Lodyzhensky was born in Saint Petersburg. He was the son of an impoverished landowner, and came from a musical family related to the composer Alexander Dargomyzhsky. His student years are obscure. He established a diplomatic career, and in 1866 he joined the circle of Mily Balakirev and The Five, but without abandoning his career. He was valued as an improvisor at the piano. His sister Anka fell in love with Alexander Borodin, who had to write many letters to his wife to explain his daily meetings with her.

Lodyzhensky began several symphonies; an opera, Dmitri the Usurper (based on Alexander Pushkin's play Boris Godunov); and a cantata, The Rusalka, but never finished them. He abandoned his opera when Modest Mussorgsky began writing an opera to the same libretto (which emerged later as Boris Godunov). Mussorgsky nicknamed him "Fim" (Фим; the reverse spelling of миф, the Russian word for "myth"). Borodin wrote his String Quartet No. 2 in D while spending a summer holiday at Lodyzhensky's estate at Zhitovo in 1881. Lodyzhensky himself wrote some music in the string quartet genre. The only music he ever published was Six Romances for voice and piano, in 1873, which showed great promise, displaying melodic and harmonic invention.

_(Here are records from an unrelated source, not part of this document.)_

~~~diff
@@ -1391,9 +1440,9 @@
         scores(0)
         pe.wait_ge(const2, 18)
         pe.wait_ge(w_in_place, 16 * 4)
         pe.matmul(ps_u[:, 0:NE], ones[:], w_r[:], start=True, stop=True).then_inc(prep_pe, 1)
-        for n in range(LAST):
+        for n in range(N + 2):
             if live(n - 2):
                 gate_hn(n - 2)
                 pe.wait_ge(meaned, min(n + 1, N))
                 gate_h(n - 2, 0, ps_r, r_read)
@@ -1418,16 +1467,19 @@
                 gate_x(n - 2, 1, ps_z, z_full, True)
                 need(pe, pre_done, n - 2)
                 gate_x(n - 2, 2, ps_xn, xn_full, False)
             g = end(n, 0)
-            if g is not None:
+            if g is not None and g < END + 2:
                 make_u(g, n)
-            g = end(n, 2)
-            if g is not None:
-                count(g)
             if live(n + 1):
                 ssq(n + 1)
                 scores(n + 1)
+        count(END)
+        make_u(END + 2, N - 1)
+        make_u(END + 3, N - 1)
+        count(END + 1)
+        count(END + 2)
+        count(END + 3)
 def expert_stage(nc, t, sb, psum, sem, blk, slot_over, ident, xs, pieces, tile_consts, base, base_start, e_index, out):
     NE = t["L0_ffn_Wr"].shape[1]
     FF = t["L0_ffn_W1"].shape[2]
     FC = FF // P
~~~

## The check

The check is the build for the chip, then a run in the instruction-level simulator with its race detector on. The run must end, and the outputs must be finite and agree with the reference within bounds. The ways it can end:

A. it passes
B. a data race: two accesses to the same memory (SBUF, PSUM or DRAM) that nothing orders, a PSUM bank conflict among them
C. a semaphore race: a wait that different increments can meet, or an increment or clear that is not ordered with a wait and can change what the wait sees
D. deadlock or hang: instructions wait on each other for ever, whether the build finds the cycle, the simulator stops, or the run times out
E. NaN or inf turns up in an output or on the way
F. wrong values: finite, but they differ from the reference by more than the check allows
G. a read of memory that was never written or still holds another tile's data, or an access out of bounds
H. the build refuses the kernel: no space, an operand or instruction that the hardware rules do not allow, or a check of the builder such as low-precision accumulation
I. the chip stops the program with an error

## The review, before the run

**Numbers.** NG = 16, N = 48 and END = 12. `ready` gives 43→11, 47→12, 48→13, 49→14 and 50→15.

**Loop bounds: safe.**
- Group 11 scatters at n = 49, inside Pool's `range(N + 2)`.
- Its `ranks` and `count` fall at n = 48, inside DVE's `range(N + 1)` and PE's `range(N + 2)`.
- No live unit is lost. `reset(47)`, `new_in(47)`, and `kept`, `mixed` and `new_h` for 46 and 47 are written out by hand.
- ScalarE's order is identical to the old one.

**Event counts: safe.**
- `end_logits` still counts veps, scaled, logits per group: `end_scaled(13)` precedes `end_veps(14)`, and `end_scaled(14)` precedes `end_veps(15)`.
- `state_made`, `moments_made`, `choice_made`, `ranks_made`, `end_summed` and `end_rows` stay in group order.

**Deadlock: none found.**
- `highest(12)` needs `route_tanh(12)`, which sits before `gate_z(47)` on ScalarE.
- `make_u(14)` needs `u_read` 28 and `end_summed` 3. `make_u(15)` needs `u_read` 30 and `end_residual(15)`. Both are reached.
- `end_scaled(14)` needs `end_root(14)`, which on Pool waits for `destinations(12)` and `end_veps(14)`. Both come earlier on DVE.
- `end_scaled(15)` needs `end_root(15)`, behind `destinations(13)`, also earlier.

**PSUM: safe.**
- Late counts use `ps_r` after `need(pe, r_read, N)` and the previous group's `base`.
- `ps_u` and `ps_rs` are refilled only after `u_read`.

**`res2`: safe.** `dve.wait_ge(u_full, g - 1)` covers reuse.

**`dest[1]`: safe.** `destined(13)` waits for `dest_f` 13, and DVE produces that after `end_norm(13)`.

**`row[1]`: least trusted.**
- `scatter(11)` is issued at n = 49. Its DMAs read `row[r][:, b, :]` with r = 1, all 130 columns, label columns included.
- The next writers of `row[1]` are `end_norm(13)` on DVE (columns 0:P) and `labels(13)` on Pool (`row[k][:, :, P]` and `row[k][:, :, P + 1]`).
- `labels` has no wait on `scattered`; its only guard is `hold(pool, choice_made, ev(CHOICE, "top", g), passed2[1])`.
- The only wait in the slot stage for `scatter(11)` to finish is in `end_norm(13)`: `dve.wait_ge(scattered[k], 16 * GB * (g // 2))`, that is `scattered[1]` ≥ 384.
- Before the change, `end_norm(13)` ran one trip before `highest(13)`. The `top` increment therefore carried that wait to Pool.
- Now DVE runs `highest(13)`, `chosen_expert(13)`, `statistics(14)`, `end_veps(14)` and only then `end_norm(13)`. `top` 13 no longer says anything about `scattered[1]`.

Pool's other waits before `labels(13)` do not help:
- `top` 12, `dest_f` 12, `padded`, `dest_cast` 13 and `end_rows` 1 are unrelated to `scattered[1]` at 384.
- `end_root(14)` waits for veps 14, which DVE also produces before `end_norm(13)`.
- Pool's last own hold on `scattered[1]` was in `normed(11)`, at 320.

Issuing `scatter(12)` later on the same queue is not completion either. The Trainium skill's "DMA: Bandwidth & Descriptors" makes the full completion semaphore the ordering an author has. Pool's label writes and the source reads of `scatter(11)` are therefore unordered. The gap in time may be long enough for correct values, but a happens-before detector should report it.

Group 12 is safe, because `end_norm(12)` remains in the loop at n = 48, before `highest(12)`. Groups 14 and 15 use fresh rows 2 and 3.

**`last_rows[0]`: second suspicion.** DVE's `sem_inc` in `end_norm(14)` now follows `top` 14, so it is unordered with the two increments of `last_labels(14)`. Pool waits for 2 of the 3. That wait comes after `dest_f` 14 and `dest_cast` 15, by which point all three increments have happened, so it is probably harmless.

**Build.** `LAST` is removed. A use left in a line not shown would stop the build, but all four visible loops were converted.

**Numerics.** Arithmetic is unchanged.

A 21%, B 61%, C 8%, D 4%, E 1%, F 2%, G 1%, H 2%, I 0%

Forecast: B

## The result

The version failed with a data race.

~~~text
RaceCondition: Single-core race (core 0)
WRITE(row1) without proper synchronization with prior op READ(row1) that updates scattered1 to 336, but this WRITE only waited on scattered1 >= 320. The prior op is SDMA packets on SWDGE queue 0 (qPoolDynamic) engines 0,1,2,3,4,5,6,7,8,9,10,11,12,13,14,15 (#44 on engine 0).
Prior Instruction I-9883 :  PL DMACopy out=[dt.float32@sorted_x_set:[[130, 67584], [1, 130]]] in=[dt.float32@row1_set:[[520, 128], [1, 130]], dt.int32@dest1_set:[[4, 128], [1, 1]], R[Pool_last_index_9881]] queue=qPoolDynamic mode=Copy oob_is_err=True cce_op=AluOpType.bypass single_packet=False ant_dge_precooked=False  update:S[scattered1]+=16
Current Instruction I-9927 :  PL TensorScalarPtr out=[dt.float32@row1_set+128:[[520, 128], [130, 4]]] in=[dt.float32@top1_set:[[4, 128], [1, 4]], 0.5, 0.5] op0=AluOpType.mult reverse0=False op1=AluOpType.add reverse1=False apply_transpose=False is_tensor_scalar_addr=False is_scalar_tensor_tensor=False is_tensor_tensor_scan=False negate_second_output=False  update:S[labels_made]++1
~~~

Another set of four romances is in manuscript. His early work gained the respect of Nikolai Rimsky-Korsakov and Vladimir Stasov, but he was criticised in other quarters and this may have discouraged him from continuing to compose. In that year, 1873, he was sent to Budapest, whence he wrote to Stasov saying he could not dedicate himself to composing as he had formerly intended.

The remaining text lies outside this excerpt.